The Biblical Basis for Hedges:

• Leviticus 20:10 Adulterers are put to death.
• Matthew 5:27-28 Lust is adultery
• 1 Corinthians 10:13 People usually apply this verse too late.
• 2 Timothy 2:22 We are not to attack lust; we are to flee. This is the escape that comes with the temptation of lust.
• Psalm 89:40 implies that strongholds are brought to ruin when hedges are broken down.
• Job 1:10 implies that Job was so richly blessed – before God allowed him to be tested – because God had “made a hedge around him, around his household, and around all that he had on every side.”
• Jesus told parables about landowners who planted vineyards and protected them with hedges. When those hedges were trampled or removed, ruin came to the precious possessions of the landowners.
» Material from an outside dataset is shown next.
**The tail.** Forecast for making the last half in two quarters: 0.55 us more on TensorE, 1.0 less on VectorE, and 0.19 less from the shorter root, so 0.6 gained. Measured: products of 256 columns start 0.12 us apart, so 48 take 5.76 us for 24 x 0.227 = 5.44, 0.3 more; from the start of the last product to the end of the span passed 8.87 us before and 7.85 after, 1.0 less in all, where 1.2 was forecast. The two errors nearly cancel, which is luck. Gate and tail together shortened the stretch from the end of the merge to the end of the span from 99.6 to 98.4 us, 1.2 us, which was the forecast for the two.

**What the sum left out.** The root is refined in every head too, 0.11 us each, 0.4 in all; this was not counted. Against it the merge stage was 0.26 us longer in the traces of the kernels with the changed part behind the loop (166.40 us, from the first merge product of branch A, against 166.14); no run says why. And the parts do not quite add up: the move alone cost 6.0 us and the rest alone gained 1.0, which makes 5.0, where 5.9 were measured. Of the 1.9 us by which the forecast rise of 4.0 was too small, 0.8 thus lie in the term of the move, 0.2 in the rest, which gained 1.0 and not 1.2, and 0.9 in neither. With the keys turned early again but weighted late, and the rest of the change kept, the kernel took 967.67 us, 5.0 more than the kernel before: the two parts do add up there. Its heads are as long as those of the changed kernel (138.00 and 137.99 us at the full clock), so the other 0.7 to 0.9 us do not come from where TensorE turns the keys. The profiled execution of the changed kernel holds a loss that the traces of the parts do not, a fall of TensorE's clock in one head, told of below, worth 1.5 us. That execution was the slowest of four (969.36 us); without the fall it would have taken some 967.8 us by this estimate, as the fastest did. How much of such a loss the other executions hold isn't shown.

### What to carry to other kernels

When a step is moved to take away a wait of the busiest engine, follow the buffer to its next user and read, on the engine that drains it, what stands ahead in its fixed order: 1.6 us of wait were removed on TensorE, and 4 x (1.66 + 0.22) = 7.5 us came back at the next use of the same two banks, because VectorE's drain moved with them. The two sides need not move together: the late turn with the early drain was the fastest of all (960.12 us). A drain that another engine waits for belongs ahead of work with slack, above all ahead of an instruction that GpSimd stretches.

Part II: How to Start Planting

Here are pragmatic ways to guard ourselves against our weaknesses. We can plant hedges only after we have determined where they must grow.

Jerry’s Hedges:

Hedge No. 1:

Whenever I need to meet or dine or travel with an unrelated woman, I make it a threesome. Should an unavoidable last-minute complication make this impossible, my wife hears it from me first.

Hedge No. 2

I am careful about touching. While I might shake hands or squeeze an arm or a shoulder in greeting, I embrace only dear friends or relatives, and only in front of others.

Hedge No. 3

If I pay a compliment, it is on clothes or hairstyle, not on the person herself. Commenting on a pretty outfit is much different, in my opinion, than telling a woman that she herself looks pretty.

Hedge No. 4

I avoid flirtation or suggestive conversation, even in jest.

Hedge No. 5

I remind my wife often – in writing and orally – that I remember my wedding vows: ‘Keeping you only unto me for as long as we both shall live.” She is not the jealous type, nor has she ever demanded such assurances. She does, however, appreciate my rules and my observance of them.

Hedge No. 6

From the time I got home from work until the children went to bed, I did no writing or office work. That gave me lots of time with the family and for my wife and me to continue to court and date.
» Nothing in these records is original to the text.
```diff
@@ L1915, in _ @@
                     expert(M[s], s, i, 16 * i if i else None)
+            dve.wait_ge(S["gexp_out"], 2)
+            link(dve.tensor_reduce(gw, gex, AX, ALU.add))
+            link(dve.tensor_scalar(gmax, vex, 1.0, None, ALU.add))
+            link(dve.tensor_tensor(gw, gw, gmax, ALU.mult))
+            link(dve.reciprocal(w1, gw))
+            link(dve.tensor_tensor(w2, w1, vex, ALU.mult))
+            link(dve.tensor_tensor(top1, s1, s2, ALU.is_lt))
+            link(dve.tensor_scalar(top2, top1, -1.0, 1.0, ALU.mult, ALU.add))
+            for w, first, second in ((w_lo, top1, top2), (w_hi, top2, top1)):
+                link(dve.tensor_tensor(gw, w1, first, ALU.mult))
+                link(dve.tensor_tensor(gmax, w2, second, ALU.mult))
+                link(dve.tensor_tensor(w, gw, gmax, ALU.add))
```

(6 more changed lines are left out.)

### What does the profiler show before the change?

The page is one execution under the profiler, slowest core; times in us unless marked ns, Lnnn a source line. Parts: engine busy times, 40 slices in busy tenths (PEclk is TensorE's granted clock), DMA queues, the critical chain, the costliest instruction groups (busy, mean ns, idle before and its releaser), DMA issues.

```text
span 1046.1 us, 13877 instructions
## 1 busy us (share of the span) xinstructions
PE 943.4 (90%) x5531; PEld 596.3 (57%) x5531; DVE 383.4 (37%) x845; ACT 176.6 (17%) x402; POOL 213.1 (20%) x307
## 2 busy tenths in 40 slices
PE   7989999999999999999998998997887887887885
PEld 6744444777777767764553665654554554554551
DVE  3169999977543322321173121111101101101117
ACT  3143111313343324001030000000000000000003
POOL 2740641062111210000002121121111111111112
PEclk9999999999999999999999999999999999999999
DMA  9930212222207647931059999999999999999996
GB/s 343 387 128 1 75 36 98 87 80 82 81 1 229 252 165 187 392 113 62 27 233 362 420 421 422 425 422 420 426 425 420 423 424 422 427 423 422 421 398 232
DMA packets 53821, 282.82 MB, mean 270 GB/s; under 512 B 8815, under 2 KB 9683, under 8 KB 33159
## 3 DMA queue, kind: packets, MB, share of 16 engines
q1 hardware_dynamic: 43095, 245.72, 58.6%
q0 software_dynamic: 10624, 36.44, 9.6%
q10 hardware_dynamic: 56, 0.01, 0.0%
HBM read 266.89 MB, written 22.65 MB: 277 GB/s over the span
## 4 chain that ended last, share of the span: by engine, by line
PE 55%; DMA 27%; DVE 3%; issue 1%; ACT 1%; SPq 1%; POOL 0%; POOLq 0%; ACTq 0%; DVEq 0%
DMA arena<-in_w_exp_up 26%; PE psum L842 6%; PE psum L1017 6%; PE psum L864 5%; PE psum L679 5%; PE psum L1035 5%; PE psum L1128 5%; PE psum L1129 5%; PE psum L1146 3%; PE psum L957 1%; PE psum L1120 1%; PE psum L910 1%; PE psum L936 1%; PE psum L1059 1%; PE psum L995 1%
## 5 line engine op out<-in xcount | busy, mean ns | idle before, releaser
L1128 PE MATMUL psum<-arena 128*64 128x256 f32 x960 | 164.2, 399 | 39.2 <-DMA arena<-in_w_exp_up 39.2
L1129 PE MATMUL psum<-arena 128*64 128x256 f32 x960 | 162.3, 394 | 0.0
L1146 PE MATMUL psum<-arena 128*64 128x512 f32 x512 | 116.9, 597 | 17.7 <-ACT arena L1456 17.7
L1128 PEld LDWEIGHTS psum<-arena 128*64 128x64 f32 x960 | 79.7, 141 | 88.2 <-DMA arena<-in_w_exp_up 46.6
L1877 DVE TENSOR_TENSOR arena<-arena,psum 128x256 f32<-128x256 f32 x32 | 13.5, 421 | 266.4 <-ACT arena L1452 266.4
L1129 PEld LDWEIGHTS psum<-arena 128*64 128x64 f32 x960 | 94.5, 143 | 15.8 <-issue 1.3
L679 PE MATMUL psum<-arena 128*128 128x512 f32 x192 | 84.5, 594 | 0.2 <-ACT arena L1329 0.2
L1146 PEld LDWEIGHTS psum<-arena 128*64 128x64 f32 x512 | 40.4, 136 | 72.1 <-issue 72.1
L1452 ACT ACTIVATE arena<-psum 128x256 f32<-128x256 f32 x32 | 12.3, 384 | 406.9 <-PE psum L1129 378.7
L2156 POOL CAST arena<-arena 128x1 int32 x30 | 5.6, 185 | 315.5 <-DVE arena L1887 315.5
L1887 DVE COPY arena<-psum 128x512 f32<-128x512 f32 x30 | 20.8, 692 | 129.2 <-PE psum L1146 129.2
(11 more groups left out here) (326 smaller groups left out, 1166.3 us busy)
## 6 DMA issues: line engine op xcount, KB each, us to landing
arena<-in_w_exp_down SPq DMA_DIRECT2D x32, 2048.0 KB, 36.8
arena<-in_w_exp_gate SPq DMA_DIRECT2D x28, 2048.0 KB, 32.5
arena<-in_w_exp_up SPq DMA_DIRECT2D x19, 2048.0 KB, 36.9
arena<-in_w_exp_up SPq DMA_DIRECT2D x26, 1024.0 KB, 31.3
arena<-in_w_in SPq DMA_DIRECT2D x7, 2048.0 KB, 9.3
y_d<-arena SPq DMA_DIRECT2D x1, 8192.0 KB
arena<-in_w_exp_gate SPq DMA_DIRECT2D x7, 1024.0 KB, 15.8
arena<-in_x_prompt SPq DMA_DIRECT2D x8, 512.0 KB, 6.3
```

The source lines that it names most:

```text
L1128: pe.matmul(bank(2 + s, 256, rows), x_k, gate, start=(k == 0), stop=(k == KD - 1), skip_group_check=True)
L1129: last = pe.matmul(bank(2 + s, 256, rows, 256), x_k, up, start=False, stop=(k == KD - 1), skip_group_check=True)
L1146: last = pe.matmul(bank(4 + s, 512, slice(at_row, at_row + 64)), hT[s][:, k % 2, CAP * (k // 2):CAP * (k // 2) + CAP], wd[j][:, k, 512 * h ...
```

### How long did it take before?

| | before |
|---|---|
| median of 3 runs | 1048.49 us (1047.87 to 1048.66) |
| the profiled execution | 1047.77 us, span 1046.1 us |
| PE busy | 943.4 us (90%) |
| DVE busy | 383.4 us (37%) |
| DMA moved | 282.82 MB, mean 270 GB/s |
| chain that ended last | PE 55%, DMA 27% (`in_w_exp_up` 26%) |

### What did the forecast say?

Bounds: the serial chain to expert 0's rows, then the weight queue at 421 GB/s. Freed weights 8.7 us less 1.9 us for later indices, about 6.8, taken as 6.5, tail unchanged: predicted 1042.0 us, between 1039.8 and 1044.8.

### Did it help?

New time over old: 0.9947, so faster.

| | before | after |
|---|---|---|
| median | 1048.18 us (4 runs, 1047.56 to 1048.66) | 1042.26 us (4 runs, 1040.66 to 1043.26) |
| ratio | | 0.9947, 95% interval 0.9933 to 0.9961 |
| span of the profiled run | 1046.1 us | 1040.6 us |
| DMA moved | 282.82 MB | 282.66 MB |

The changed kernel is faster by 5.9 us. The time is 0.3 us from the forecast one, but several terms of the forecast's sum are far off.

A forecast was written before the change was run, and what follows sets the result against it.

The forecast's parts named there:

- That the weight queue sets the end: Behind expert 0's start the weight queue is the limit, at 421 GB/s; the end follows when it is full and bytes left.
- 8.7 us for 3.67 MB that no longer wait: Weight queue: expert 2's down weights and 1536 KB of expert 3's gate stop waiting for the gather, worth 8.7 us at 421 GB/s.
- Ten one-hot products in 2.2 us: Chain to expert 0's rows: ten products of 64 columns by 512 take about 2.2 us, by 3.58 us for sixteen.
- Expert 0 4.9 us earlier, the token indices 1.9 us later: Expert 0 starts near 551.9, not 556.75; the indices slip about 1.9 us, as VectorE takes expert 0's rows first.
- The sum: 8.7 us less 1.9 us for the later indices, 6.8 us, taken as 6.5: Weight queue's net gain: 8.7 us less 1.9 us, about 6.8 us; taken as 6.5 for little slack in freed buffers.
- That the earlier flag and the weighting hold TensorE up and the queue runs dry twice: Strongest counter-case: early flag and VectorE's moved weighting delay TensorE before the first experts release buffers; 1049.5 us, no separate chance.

The most important thing a father can do for his children is to love their mother. One of the greatest fears of childhood is abandonment. One can only imagine the impact of a broken marriage on a child.

Part III: What Hedges Can Do For Your Family

Telling your story, speaking openly of the hedges in your marriage, protecting yourself and your family from insidious new sources of unacceptable media, and truly practicing the Golden Rule at home will give your spouse and your children a deep sense of love and security.